Lo Strachitunt, formaggio che per decenni è stato sull’orlo dell’estinzione, poi riscoperto negli anni Novanta grazie a un trio di volenterosi addetti ai lavori (oltre allo stesso Ravasio, il grande e compianto casaro Guglielmo Locatelli e Giluio Signorelli, per tutti Ol Formager), è diventato l’emblema dell’artigianalità casearia orobica, spesso inserito nella classifica delle grandi gemme casearie nazionali, alla stregua di Bagoss e Castelmagno.

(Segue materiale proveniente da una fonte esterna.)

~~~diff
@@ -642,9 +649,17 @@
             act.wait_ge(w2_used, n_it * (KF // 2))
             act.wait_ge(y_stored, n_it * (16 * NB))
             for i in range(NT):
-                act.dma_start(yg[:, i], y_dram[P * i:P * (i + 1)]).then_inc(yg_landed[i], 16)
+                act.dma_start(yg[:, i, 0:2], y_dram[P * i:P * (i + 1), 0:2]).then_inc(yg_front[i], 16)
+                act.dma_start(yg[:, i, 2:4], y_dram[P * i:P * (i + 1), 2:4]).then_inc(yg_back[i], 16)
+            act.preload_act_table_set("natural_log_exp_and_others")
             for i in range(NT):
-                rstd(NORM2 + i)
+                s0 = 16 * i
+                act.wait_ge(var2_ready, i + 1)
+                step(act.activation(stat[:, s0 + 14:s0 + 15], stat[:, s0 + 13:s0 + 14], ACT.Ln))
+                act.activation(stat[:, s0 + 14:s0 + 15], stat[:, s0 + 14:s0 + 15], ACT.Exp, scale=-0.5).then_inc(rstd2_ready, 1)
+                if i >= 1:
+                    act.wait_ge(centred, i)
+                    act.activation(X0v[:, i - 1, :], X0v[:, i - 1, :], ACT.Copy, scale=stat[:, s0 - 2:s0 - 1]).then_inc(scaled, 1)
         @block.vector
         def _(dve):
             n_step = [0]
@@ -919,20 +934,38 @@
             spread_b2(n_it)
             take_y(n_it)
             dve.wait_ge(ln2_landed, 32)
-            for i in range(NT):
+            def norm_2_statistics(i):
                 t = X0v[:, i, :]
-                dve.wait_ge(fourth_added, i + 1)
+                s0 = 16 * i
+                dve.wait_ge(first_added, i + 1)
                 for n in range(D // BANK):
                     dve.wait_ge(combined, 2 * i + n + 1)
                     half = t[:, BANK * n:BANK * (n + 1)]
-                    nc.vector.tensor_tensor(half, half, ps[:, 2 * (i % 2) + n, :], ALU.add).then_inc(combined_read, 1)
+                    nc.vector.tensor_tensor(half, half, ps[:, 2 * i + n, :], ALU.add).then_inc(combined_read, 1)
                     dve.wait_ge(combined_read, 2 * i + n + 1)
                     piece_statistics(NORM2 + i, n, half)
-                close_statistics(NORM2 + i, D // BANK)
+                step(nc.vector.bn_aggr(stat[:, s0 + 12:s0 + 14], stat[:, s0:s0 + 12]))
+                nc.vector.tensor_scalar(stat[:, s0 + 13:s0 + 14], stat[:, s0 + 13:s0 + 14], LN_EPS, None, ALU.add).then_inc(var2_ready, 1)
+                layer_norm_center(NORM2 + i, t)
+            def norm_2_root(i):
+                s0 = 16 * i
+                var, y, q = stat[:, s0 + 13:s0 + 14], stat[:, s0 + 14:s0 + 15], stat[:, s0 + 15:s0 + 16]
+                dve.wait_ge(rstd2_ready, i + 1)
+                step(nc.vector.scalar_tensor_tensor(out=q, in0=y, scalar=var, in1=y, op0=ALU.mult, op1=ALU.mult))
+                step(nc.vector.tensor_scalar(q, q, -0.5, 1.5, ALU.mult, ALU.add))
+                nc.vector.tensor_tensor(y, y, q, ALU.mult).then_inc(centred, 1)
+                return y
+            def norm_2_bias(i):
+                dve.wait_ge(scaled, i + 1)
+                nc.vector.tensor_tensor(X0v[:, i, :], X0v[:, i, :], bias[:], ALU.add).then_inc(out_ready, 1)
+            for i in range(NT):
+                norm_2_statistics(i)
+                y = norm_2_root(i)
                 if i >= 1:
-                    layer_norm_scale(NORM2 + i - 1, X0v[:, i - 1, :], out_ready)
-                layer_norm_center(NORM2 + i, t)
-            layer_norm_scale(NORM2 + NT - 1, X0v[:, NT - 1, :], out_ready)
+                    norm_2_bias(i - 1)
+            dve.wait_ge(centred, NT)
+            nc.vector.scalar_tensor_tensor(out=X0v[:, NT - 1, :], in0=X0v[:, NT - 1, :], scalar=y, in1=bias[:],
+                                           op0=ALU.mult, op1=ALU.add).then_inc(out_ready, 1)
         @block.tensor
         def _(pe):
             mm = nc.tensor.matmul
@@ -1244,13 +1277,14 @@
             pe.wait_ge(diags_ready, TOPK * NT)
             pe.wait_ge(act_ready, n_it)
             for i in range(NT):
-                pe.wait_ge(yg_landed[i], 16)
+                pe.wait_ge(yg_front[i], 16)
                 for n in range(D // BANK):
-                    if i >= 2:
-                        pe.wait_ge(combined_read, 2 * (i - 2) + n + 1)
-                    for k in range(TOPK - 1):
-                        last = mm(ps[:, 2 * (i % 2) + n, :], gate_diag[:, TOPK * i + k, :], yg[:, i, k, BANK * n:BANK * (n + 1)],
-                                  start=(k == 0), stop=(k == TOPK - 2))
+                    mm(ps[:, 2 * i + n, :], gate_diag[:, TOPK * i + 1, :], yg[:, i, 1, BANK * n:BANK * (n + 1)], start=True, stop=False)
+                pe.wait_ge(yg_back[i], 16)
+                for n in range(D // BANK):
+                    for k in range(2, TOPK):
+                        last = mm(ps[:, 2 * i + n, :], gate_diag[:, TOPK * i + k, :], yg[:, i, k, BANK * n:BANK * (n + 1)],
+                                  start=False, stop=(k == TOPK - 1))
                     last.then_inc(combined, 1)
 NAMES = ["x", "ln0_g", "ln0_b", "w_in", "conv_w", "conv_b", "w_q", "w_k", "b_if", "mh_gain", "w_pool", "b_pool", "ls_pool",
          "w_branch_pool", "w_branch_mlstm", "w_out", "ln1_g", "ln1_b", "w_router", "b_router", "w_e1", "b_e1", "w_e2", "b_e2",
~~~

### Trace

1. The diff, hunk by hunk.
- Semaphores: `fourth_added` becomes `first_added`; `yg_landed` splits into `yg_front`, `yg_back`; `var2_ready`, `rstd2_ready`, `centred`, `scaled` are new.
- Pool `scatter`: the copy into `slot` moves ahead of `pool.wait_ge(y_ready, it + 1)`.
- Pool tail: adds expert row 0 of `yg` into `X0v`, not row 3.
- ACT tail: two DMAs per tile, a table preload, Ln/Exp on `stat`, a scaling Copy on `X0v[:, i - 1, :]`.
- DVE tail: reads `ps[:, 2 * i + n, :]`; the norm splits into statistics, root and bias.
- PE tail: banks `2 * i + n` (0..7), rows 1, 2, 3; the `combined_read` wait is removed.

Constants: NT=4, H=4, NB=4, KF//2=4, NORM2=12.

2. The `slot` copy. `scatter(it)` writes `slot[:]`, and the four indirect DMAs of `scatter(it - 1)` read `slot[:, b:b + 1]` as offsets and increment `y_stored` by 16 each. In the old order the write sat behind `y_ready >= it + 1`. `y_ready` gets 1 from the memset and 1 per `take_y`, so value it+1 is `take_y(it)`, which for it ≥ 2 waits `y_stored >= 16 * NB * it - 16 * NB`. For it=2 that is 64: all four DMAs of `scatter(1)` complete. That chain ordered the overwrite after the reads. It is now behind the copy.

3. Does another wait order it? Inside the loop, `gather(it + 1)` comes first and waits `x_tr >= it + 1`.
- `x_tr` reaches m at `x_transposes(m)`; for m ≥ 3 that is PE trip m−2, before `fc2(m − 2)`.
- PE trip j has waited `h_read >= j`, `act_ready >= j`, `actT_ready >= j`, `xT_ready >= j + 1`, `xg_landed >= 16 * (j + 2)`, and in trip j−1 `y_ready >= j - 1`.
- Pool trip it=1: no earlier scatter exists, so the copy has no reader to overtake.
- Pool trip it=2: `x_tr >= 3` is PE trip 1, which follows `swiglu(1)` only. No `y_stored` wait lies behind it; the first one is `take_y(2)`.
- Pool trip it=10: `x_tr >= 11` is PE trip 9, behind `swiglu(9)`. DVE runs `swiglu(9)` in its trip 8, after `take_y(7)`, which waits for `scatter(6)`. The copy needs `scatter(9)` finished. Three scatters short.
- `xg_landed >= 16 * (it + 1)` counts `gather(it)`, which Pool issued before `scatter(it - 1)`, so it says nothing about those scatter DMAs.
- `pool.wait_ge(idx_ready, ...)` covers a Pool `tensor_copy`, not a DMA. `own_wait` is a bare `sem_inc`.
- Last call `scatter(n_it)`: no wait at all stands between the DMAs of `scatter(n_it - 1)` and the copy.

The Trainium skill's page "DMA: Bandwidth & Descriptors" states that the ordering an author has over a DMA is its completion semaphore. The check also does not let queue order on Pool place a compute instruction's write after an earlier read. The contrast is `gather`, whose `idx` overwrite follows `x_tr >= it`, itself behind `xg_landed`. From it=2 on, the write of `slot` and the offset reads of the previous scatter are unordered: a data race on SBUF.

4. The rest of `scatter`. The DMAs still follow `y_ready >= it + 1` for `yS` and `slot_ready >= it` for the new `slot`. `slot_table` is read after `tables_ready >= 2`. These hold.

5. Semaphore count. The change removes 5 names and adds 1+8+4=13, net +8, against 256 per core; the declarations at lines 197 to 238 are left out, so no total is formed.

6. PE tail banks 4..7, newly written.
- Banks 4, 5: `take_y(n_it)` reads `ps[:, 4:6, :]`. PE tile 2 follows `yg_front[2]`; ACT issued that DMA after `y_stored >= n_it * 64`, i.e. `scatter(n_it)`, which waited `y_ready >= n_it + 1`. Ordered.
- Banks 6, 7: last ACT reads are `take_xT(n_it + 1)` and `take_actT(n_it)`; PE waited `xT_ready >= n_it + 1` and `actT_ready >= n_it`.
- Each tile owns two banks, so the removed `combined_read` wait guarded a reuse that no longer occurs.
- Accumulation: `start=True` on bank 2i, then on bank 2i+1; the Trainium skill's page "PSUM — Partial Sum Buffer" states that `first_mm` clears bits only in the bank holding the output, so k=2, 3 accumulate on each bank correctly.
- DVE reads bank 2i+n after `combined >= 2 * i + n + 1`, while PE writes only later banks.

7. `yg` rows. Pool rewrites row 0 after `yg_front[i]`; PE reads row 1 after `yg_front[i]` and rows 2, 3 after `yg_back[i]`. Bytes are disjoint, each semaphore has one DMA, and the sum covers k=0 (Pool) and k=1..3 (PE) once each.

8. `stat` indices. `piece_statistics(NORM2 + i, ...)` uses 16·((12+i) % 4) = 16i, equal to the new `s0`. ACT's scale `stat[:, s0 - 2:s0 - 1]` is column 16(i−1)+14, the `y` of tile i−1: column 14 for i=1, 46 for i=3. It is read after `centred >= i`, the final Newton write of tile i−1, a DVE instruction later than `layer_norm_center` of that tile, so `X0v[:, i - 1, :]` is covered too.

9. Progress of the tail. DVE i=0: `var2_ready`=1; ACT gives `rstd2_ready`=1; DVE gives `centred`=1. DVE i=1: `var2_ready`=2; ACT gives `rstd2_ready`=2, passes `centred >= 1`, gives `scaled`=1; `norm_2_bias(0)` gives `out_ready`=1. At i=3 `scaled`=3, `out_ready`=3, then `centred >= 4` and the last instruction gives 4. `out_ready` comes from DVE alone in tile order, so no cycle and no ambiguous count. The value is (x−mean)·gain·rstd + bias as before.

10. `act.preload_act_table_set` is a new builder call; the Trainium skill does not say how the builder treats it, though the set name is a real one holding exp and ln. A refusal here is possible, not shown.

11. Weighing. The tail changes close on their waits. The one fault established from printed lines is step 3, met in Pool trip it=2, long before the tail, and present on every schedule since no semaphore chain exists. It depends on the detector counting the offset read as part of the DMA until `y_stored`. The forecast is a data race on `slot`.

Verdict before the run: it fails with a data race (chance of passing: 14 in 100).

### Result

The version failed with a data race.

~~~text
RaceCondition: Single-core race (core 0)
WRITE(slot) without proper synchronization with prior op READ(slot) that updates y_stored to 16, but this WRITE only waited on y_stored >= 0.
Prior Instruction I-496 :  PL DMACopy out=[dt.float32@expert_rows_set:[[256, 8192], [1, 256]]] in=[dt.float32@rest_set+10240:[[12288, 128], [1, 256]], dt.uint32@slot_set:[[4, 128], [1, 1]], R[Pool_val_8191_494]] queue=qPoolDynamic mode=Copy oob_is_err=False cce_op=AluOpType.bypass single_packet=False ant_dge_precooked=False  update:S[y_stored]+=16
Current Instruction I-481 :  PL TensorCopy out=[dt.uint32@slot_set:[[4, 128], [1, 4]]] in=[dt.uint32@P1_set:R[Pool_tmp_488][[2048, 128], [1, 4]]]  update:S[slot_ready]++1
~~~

La primavera ormai è in perdita: «Abbiamo le cantine piene con 900 forme ferme e un terzo di queste rischiano di essere buttate perché il prodotto che ha superato i 150 giorni di stagionatura se non si vende si elimina».

Chiaro che, prima di scartare il prodotto «siamo aperti a donarlo a chi ne ha bisogno ma il nostro discorso - precisa ancora Ravasio - è di natura economica e anche occupazionale: meno forme vendiamo e meno probabilità abbiamo di poter continuare a pagare il latte che stiamo continuando a ritirare agli allevatori al prezzo convenuto; chiaro è che se non riusciremo a vendere dovremo pagare meno il latte agli allevatori a danno della filiera. Non vorremmo arrivare a questo punto perché il nostro è un settore importante per questo territorio».

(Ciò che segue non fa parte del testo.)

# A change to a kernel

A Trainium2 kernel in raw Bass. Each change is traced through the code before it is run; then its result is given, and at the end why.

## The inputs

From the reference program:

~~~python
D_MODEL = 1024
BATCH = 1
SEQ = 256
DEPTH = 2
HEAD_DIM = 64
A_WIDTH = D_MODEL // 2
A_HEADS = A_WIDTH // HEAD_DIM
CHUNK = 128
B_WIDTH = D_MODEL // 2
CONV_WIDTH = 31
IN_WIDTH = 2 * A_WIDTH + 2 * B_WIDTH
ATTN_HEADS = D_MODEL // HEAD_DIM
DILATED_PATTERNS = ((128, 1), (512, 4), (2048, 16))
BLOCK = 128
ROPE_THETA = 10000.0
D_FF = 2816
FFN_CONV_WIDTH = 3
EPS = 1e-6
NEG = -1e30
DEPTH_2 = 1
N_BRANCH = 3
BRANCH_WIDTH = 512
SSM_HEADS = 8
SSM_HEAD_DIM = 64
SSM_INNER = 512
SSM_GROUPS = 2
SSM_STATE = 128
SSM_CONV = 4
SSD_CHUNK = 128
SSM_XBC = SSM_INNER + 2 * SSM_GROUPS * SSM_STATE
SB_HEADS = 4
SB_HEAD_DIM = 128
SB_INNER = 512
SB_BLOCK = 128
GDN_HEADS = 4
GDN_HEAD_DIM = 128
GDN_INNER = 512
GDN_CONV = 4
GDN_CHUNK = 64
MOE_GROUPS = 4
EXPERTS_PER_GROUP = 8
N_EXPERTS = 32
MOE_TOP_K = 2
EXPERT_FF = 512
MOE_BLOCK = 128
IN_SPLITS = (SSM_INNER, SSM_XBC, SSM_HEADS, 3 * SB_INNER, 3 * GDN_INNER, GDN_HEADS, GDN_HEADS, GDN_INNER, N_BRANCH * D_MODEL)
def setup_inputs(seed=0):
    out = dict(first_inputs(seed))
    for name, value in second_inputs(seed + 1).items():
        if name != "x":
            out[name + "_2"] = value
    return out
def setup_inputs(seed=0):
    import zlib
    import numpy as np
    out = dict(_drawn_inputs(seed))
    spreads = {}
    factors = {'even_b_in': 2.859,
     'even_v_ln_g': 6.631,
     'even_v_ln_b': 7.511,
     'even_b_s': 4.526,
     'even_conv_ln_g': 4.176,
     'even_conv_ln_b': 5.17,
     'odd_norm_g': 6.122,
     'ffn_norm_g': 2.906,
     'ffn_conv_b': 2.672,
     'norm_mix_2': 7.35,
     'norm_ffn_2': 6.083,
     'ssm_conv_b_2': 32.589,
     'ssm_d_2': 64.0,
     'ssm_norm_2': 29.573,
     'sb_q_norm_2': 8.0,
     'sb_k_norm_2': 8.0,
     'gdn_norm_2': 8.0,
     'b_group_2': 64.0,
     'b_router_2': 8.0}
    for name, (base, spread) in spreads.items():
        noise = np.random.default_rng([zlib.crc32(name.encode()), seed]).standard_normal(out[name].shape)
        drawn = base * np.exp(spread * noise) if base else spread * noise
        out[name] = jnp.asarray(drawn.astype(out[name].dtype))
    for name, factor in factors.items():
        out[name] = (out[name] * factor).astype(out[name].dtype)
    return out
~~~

Richiesta per un sostegno reale

La richiesta è quella di un sostegno reale: «Il ministero delle Politiche agricole pare voglia aiutarci per posizionare l’invenduto Dop ma ad oggi nulla di certo, solo intenzioni». La produzione delle Dop Taleggio e Stachitunt è ferma, riprenderà a breve in previsione delle vendite estive che si spera vadano meglio: «Stiamo producendo un formaggio tipo Branzi a più lunga stagionatura ma anche di quello abbiamo già 2.000 forme che dovremo vendere poi - osserva Ravasio - e non sarà facile. Le due aziende di stagionatura in Valle, la nostra Casa Arrigoni e la Casearia Arnoldi, ce la stanno mettendo tutta per vendere ma è venuto meno l’introito certo di Pasqua e manca tutto il turismo della stagione; speriamo nell’estate per sostenere le vendite della Cooperativa Sant’Antonio e dell’azienda Agricola Locatelli. Noi ce la mettiamo tutta, confidiamo in chi vorrà aiutarci». La Cooperativa Sant’Antonio ha attivato la vendita on line con consegne a domicilio: «Abbiamo lavorato tanto per portare gente in Valle - dichiara il presidente della Coop Sant’Antonio, Fabio Arrigoni - e ora ci troviamo ad andare noi da loro. Del resto, se prima vendevamo 60 forme a settimana di Strachitunt ora ne vendiamo una e, se con la vendita on line non faremo i volumi di prima, perlomeno qualcosa si recupera».

Verso la cassa integrazione

L’indotto caseario in Valle conta circa 80 dipendenti: «Il settore è importante per la Valle - conclude Ravasio -. Ad oggi stiamo facendo fare ferie ai dipendenti ma certo è che, se la situazione non si smuove, dovremo passare alla cassa integrazione».